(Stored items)
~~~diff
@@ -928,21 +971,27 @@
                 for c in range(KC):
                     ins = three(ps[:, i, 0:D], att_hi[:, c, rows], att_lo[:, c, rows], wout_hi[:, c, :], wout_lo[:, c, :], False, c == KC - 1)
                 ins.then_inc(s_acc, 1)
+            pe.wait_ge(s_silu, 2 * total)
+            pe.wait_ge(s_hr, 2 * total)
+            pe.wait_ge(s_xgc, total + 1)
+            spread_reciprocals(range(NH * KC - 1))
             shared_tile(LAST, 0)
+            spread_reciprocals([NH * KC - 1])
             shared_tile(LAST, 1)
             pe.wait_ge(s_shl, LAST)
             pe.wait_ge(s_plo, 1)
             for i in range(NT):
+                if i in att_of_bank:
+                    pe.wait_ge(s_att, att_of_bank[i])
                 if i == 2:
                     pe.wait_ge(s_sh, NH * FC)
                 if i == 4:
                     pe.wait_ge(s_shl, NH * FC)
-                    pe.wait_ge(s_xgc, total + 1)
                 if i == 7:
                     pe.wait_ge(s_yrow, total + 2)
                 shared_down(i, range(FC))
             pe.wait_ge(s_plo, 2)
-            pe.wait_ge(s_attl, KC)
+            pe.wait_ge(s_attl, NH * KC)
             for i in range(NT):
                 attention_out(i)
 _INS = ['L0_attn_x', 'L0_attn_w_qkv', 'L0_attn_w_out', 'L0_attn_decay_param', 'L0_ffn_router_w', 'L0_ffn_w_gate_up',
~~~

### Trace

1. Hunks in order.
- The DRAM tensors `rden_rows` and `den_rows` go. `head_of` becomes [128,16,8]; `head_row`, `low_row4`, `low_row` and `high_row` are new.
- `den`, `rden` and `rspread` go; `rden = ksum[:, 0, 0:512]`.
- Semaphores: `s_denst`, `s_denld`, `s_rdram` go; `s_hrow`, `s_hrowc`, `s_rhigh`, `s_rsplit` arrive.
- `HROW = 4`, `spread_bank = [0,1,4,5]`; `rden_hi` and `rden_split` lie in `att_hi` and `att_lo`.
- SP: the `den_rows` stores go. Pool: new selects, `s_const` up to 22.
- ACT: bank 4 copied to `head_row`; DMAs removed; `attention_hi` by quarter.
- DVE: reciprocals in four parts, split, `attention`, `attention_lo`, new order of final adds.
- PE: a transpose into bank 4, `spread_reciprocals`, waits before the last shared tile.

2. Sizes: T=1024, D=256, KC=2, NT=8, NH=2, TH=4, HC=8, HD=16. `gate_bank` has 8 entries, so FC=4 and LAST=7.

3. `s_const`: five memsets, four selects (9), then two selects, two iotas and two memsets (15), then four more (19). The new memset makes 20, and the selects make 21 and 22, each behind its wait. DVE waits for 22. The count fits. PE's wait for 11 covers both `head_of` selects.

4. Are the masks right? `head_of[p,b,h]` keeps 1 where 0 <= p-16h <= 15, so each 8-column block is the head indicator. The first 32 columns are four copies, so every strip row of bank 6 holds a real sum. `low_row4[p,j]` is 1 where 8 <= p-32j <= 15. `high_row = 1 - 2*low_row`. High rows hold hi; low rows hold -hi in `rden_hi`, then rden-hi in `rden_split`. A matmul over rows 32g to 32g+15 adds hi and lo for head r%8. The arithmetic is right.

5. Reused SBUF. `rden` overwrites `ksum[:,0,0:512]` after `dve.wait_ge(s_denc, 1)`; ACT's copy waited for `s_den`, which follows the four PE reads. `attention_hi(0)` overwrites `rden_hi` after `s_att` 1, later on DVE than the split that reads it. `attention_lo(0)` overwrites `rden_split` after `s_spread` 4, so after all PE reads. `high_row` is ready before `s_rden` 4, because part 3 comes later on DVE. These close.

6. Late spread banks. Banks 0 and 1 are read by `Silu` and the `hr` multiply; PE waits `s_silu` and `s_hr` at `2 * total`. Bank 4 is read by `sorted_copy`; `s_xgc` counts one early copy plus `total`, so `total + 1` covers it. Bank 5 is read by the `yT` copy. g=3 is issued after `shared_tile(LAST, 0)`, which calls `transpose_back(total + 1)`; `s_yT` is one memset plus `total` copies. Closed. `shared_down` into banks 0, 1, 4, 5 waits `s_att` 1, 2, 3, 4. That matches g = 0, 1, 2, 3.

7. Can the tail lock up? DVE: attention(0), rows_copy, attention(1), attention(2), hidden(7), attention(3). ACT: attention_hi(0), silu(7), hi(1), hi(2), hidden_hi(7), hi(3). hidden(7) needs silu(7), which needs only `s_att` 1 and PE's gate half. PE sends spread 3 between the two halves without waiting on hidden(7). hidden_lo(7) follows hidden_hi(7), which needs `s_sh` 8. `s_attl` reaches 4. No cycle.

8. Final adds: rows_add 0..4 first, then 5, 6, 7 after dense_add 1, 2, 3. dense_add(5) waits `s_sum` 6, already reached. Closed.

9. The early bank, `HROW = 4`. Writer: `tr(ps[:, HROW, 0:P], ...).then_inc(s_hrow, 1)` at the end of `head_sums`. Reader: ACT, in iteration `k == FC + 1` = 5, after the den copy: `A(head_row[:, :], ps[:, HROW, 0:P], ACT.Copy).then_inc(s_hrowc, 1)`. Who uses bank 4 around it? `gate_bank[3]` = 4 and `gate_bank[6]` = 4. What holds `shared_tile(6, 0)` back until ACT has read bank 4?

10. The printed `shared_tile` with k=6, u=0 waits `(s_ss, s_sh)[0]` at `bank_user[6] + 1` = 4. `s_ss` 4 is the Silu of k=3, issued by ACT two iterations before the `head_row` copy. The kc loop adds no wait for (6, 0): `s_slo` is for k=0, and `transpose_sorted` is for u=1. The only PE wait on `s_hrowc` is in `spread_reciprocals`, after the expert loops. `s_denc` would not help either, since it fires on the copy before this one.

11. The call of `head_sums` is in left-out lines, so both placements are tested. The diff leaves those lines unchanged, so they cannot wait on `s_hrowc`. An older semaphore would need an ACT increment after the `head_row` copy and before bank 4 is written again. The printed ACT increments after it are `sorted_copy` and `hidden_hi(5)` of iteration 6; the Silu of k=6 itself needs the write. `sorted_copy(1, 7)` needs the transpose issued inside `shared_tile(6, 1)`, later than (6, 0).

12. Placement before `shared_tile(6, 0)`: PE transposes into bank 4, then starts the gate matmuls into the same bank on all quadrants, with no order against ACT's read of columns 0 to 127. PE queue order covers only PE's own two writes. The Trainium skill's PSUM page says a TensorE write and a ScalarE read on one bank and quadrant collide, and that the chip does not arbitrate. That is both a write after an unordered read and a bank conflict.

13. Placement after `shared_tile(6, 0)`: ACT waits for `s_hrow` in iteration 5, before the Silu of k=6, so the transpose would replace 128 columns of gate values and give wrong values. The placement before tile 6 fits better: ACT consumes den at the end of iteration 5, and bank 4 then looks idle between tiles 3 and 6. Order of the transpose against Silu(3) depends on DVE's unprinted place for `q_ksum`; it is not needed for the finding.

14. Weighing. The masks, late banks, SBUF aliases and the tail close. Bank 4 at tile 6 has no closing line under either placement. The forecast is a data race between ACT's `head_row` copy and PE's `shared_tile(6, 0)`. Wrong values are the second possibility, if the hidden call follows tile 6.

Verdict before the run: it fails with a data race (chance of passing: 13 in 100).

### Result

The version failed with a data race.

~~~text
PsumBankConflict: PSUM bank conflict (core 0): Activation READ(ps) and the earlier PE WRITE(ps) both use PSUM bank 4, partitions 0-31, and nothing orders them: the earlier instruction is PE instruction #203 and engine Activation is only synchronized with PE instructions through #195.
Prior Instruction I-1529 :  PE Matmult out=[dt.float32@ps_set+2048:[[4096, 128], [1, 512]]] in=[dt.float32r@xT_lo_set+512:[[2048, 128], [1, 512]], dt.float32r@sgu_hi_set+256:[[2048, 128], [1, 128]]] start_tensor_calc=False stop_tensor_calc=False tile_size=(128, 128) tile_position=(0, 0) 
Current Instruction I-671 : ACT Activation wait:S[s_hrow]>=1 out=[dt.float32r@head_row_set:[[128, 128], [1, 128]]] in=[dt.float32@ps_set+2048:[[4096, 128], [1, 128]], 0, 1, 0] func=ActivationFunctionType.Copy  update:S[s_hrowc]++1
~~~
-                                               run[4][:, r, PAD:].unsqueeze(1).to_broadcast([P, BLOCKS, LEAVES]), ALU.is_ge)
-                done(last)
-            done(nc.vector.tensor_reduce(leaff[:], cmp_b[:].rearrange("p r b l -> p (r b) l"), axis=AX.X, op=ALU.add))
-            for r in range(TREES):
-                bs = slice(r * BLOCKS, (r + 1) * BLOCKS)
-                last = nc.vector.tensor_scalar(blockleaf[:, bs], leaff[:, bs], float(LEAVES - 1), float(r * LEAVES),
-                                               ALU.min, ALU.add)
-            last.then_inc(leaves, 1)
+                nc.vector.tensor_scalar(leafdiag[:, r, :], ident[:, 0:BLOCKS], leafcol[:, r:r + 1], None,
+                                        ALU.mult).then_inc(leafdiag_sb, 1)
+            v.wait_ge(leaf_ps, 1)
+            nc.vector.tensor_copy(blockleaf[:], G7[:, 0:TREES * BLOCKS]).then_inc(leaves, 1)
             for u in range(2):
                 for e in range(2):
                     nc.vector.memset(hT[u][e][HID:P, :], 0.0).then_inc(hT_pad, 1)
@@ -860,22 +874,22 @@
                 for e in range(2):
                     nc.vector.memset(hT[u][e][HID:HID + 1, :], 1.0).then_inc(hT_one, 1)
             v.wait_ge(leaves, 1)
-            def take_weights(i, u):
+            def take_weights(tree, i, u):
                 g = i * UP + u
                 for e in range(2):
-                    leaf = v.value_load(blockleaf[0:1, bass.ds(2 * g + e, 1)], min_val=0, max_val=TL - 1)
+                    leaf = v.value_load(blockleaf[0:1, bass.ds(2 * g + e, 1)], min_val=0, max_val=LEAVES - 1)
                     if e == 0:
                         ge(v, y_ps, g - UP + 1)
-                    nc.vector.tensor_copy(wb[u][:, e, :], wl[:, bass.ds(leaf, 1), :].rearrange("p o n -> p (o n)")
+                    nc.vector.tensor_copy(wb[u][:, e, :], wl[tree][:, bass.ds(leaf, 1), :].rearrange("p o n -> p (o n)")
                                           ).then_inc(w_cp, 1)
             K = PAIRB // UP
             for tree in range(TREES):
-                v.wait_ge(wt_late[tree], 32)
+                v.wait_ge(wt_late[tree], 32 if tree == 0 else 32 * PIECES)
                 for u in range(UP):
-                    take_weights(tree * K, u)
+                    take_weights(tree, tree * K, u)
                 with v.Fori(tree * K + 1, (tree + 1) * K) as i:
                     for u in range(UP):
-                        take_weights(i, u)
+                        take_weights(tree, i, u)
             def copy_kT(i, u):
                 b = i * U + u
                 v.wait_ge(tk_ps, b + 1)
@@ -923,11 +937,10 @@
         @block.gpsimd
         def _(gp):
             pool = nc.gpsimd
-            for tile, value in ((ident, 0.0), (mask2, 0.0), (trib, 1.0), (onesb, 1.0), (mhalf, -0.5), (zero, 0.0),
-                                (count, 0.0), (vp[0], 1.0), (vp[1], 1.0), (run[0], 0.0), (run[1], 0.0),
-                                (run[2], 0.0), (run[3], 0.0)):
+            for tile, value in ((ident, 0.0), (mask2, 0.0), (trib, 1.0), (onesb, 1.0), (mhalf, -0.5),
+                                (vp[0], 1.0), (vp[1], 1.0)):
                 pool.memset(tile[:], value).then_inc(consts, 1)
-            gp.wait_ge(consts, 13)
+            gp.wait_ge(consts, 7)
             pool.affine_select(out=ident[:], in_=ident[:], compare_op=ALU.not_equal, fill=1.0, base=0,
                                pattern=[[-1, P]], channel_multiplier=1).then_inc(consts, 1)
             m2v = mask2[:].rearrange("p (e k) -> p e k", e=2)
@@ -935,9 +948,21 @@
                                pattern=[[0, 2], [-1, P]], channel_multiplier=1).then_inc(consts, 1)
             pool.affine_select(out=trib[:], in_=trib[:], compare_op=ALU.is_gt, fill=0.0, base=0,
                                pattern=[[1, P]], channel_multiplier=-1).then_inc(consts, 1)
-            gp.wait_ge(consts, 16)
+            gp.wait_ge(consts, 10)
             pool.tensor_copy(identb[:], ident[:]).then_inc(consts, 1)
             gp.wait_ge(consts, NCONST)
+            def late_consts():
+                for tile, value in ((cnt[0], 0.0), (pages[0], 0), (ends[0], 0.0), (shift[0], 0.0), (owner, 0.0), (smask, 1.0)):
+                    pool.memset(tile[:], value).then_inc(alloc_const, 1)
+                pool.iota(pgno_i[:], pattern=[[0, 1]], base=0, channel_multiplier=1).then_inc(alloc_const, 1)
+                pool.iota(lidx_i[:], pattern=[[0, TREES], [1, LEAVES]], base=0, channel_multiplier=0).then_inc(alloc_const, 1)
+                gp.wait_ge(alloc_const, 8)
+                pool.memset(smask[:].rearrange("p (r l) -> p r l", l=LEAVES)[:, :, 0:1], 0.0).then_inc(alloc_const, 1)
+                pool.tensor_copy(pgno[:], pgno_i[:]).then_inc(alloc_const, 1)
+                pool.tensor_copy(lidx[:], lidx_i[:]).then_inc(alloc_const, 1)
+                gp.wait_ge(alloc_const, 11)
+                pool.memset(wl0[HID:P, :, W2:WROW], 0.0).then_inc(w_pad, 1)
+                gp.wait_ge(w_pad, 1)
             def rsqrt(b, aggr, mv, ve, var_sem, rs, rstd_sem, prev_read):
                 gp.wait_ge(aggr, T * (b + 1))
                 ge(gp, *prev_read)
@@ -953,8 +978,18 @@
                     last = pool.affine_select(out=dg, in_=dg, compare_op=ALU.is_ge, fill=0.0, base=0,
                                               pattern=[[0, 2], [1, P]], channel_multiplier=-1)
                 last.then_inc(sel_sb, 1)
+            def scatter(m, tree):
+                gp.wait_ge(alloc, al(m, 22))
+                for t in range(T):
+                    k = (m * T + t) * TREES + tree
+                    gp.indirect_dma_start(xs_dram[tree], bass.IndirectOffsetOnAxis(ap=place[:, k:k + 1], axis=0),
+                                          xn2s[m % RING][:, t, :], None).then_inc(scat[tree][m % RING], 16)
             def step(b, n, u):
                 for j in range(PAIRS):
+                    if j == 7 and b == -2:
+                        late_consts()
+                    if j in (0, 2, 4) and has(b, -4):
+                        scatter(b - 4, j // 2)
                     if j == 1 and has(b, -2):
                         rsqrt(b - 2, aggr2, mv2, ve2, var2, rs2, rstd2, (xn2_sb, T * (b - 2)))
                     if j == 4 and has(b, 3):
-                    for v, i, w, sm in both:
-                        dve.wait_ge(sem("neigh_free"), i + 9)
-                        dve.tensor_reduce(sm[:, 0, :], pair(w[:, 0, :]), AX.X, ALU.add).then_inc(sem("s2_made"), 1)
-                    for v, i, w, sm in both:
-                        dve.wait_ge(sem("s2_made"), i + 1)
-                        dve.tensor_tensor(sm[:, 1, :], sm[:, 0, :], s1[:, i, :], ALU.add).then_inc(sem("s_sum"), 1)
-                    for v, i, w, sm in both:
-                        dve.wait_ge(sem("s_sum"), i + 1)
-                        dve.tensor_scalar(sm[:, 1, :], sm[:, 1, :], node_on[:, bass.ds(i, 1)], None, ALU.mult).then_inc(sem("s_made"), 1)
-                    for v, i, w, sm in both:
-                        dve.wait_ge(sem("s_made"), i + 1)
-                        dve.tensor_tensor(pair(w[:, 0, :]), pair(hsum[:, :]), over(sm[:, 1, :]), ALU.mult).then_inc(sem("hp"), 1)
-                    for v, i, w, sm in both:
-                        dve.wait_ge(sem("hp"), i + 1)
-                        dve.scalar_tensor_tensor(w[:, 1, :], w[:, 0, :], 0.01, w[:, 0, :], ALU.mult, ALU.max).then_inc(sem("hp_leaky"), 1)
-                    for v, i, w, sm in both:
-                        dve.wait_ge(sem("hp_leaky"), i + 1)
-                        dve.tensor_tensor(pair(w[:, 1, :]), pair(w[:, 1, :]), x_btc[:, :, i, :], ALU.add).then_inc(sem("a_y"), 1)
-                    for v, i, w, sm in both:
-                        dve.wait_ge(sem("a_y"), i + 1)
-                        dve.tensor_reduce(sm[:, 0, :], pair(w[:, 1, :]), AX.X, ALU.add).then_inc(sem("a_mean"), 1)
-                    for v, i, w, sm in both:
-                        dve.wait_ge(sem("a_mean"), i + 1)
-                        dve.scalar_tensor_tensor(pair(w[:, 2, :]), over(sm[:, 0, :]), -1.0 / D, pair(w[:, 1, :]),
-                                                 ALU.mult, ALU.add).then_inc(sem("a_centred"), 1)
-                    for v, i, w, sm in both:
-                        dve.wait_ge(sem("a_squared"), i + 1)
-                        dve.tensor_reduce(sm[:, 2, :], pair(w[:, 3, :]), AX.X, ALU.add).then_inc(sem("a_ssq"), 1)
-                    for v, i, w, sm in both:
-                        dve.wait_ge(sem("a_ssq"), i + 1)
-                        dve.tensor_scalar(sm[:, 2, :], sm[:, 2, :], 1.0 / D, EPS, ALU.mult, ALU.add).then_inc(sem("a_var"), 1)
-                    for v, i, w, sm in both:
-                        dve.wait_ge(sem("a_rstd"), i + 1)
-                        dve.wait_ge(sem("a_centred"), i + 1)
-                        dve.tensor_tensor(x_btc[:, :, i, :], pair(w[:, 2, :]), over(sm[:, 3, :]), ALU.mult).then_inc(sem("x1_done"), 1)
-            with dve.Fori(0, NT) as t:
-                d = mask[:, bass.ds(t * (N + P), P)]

Description of the task: In the entries above, find each line with "data" and list it.

Exercise answer:
14. Weighing. The masks, late banks, SBUF aliases and the tail close. Bank 4 at tile 6 has no closing line under either placement. The forecast is a data race between ACT's `head_row` copy and PE's `shared_tile(6, 0)`. Wrong values are the second possibility, if the hidden call follows tile 6.
Verdict before the run: it fails with a data race (chance of passing: 13 in 100).
The version failed with a data race.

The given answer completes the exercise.